Software Engineer, Modeling (Climate/Energy)

Oakland, California, United States | Full-time | Fully remote


In this role, you'll train, improve, analyze, and deploy ML models as part of our team working to estimate power plant emissions around the globe. This radical project is part of the Google AI Impact Challenge, a prestigious, action-oriented collaboration between Google AI,, WattTime, and other notable partners. The impact of this work has already caught the attention of Bloomberg, CleanTechnica, Grist and Vox.

It’s well known that fossil fuel emissions are the largest single driver of climate change, but less talked about are the millions of deaths each year from air pollution exposure. Although a few wealthy countries today currently track emissions with expensive continuous emissions monitoring systems, the vast majority of power plants worldwide are not continuously tracked, complicating environmental regulation and making advanced GHG control techniques impossible.

Our solution will combine different types of satellite imagery, as well as atmospheric chemistry datasets and real-time grid operations to complement and extend expensive, on-site power plant sensors with a global monitoring platform. With significant amounts of pollution going unreported, this work will combine a variety of different inputs, ML algorithms and AI techniques into a single project; satellite images will provide “eyes in the sky” to help ensure that power plant emissions have nowhere to hide.

The project is significantly underway: we have completed a proof of concept, established a working relationship with our incredible partners, and engaged in user outreach. Nonetheless, this role will require an entrepreneurial mindset in addition to world-class ML and AI expertise.  You will be joining the team as a senior developer who can both help manage the project timeline and requirements as well as be a technical contributor to our software that analyses and models large datasets.



Experience and skills can be gained in many different contexts. In one way or another, you have successfully navigated complex situations and developed and deployed the necessary tools  in your career that will help large energy users navigate innovative solutions to choose cleaner energy. 


  • Computer Science BS, or equivalent experience in a relevant field such as engineering, software development, physics, or data modeling.
  • 3+ years of full time development experience in a similar position
  • Practical experience using machine learning to model complicated systems
  • Experience working in a production software environment
  • Experience working with SQL databases and Python code
  • Prior experience giving day to day feedback with a development team to enhance the work and provide accountability.
  • Exceptional analytical skills: can think on your feet in high pressure situations
  • Exceptional listener and communicator: you ask questions, you seek out new information, you articulate complex points clearly and concisely
  • Resourcefulness: you’re equally comfortable coming up with ways to make it work as you are asking for what you need
  • Growth mindset: if you don’t know the answer now, you’re excited to learn
  • Impact driven: you do the boring work with as much attention and vigor as the fun stuff


  • Experience working with pandas, matplotlib or other graphing libraries like plotly.
  • Prior experience working with power grid, emissions and/ or energy data
  • Experience working on a project involving remote sensing 



  • Remote location in the U.S. Remote work location is required thru the pandemic.

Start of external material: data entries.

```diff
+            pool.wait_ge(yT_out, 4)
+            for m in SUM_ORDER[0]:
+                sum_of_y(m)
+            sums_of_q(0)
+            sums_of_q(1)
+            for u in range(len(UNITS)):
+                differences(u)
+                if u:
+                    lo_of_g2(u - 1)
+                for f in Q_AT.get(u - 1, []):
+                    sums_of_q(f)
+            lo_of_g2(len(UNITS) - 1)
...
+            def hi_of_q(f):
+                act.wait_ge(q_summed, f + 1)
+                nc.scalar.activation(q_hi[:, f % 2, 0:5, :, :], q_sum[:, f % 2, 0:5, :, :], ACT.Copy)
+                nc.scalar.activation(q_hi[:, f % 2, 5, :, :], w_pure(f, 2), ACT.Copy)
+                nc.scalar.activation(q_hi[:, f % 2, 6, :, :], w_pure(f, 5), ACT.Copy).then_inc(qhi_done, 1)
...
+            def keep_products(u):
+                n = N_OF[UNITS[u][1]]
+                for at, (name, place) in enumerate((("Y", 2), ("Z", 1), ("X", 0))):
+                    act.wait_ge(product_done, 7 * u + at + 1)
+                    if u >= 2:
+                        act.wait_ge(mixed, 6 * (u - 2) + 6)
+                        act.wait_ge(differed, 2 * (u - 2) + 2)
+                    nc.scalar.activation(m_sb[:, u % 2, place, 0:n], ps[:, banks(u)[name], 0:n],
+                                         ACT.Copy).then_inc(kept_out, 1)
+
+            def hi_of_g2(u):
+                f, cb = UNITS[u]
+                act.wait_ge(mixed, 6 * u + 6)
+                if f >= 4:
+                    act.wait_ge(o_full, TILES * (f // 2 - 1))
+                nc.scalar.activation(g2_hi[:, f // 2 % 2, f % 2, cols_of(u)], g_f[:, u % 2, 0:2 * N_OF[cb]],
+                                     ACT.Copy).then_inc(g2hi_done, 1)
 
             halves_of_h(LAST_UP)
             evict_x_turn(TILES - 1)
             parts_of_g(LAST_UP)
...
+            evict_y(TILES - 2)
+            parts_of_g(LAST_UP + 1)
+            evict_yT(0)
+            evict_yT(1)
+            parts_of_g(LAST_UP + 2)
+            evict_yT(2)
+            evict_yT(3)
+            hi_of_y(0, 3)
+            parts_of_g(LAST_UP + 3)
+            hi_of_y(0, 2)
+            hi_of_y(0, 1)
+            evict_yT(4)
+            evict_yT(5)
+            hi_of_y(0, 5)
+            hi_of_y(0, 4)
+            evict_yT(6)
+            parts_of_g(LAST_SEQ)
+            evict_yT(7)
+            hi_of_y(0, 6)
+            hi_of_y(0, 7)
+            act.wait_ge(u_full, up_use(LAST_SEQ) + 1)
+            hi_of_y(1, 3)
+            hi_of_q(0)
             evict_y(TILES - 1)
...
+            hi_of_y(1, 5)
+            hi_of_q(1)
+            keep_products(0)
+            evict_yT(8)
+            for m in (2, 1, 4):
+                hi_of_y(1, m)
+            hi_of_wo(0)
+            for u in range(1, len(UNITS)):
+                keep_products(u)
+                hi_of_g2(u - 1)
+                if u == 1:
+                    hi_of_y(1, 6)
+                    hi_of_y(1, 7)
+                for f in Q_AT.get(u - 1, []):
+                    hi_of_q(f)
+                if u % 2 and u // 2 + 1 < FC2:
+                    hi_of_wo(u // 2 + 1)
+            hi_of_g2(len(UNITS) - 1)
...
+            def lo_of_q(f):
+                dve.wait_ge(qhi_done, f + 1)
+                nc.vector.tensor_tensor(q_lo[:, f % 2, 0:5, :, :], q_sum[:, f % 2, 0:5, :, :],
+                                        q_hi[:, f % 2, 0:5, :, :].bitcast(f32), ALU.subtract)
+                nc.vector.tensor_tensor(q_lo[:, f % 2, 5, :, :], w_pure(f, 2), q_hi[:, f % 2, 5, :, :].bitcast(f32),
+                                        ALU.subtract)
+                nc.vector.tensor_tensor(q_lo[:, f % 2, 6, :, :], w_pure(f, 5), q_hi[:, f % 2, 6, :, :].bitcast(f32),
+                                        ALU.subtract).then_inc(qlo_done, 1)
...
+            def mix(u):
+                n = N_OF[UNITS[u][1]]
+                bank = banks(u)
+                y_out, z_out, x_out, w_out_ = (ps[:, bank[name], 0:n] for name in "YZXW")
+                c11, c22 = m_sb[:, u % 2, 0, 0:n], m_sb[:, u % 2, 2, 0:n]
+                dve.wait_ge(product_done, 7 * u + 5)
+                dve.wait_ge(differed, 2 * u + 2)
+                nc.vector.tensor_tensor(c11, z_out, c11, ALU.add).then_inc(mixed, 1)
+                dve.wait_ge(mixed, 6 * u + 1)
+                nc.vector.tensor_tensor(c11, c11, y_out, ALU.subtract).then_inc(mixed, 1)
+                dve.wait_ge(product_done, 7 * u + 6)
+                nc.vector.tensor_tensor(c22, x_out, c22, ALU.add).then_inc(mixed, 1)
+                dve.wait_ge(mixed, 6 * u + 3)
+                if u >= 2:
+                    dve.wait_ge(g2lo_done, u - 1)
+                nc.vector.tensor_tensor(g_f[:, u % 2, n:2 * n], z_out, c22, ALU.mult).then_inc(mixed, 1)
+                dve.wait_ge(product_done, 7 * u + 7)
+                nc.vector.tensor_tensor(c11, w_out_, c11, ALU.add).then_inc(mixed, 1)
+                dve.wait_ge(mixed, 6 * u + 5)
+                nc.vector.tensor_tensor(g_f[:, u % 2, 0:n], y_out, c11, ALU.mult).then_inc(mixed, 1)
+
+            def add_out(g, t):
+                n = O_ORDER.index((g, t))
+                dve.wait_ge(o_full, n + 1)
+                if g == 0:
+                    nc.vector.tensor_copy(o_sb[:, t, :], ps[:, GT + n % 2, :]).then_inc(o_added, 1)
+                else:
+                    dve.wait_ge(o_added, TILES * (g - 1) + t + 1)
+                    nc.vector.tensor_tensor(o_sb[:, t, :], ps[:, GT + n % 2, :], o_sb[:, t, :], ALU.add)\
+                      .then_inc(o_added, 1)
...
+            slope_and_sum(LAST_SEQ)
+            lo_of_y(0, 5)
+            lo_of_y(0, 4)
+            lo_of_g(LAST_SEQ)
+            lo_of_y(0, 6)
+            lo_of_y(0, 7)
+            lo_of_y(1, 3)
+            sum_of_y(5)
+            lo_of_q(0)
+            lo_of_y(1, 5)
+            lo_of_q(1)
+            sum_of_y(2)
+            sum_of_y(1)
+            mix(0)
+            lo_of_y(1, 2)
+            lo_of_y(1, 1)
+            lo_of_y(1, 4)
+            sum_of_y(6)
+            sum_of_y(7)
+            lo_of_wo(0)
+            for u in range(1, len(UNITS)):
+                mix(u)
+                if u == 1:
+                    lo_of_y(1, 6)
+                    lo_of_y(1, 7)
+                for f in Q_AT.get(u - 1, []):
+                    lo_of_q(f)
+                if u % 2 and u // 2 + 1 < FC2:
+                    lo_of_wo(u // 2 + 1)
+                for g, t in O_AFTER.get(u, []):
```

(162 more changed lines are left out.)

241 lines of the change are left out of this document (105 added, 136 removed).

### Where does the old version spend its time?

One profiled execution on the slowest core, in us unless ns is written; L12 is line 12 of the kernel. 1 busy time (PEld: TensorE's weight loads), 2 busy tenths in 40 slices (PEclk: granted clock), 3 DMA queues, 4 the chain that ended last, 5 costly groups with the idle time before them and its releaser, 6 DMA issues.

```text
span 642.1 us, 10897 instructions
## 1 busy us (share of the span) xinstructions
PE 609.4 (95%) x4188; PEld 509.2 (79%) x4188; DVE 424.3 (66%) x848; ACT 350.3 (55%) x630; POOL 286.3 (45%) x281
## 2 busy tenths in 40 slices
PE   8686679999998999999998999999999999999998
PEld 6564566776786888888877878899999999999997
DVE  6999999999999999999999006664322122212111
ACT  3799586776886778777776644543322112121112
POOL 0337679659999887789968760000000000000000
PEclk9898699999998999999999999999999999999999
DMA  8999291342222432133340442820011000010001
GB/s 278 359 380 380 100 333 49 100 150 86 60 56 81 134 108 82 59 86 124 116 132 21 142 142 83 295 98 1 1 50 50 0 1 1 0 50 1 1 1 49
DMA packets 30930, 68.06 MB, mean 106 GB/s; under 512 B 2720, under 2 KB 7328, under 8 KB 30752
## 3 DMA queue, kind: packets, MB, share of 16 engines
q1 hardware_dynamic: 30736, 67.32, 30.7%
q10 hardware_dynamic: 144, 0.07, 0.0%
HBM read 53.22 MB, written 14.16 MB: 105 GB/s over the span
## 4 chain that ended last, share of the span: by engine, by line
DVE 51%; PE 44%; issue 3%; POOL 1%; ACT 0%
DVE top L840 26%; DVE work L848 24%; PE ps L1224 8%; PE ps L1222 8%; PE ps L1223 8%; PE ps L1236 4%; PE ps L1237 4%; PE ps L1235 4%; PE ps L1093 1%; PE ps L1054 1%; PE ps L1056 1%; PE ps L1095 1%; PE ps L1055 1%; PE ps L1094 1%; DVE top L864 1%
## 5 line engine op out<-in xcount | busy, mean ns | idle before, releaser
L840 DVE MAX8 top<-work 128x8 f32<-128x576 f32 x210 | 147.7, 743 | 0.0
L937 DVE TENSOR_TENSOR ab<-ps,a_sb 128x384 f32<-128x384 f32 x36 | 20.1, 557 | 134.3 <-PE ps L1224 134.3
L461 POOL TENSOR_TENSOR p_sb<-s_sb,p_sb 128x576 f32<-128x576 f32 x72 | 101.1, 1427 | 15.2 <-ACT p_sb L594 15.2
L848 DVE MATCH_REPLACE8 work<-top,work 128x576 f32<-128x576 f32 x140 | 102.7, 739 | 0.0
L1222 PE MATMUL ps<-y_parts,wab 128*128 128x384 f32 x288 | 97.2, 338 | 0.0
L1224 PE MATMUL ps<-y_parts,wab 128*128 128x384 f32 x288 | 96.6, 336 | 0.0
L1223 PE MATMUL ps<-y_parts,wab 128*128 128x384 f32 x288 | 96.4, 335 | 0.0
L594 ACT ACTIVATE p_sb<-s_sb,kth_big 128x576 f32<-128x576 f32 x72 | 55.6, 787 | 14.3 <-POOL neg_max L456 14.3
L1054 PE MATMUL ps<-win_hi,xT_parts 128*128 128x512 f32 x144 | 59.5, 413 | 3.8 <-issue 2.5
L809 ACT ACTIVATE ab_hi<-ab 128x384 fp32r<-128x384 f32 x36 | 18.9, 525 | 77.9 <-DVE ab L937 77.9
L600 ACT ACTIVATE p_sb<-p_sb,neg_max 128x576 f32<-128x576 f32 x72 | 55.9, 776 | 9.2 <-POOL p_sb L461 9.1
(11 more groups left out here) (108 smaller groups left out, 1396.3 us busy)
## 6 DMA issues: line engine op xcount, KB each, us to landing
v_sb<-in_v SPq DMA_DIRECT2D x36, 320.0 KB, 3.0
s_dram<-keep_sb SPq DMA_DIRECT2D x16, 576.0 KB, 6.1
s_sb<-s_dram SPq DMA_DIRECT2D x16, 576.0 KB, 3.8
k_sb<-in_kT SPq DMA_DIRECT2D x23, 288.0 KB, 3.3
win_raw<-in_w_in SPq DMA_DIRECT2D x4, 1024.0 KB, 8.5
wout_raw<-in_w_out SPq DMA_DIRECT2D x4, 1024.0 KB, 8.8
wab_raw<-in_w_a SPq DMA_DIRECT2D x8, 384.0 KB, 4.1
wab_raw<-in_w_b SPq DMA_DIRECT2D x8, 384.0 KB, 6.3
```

WattTime headquarters are in Oakland, CA. 
  • Authorized to work in the United States
  • Full time role with salary and benefits: $125,000 - $145,000
  • Application Deadline: February 11, 2021 
  • Send responses to the following: 
    1. What data science/engineering teams have you led before? How did you help different people on your team achieve success?
    2. What systems have you modeled before? If you haven’t modeled systems before, what are some of the problems you’ve solved in software?



We are practical, results-driven change makers. We believe nothing has more potential for fast, world-changing impact than software. We embrace change. We are lean and adaptable. We never confuse mere growth with real impact. We are all personally, fiercely committed to our mission. We are quietly radical in unexpected ways. We have allies, not competitors. We trust in data and everyone’s voice being heard. We know diversity is central to success. We consider respect non-negotiable: there are no jerks here. We offer competitive benefits and professional development opportunities.

Unlike most start-ups, our team is backed by a host of more than 200 volunteers who contributed to our founding and are happy to support us in terms of advice, networking and perspective. We also sit within the RMI family which brings additional upside in terms of robust benefits, support, industry connections and credibility.

WattTime is an Equal Opportunity Employer (EOE) and does not discriminate on the basis of race, age, gender, disability, or sexual orientation or classification.



WattTime is a nonprofit with a software tech startup DNA, dedicated to giving everyone everywhere the power to choose clean energy. We invented Automated Emissions Reduction (AER), which allows utilities, IoT device and energy storage companies, and any end user to effortlessly reduce emissions from energy, when and where they happen. Our cutting-edge insights and algorithms, coupled with machine learning, can shift the timing of flexible electricity use to sync with times of cleaner energy and avoid times of dirtier energy. We sell solutions that make it easy for anyone to achieve emissions reductions without compromising cost and user experience. WattTime was founded by PhD researchers from the University of California, Berkeley, and in 2017 became a subsidiary of Rocky Mountain Institute. WattTime is a founding member of Climate TRACE, a global coalition working together to monitor nearly all human-caused GHG emissions worldwide independently and in real time.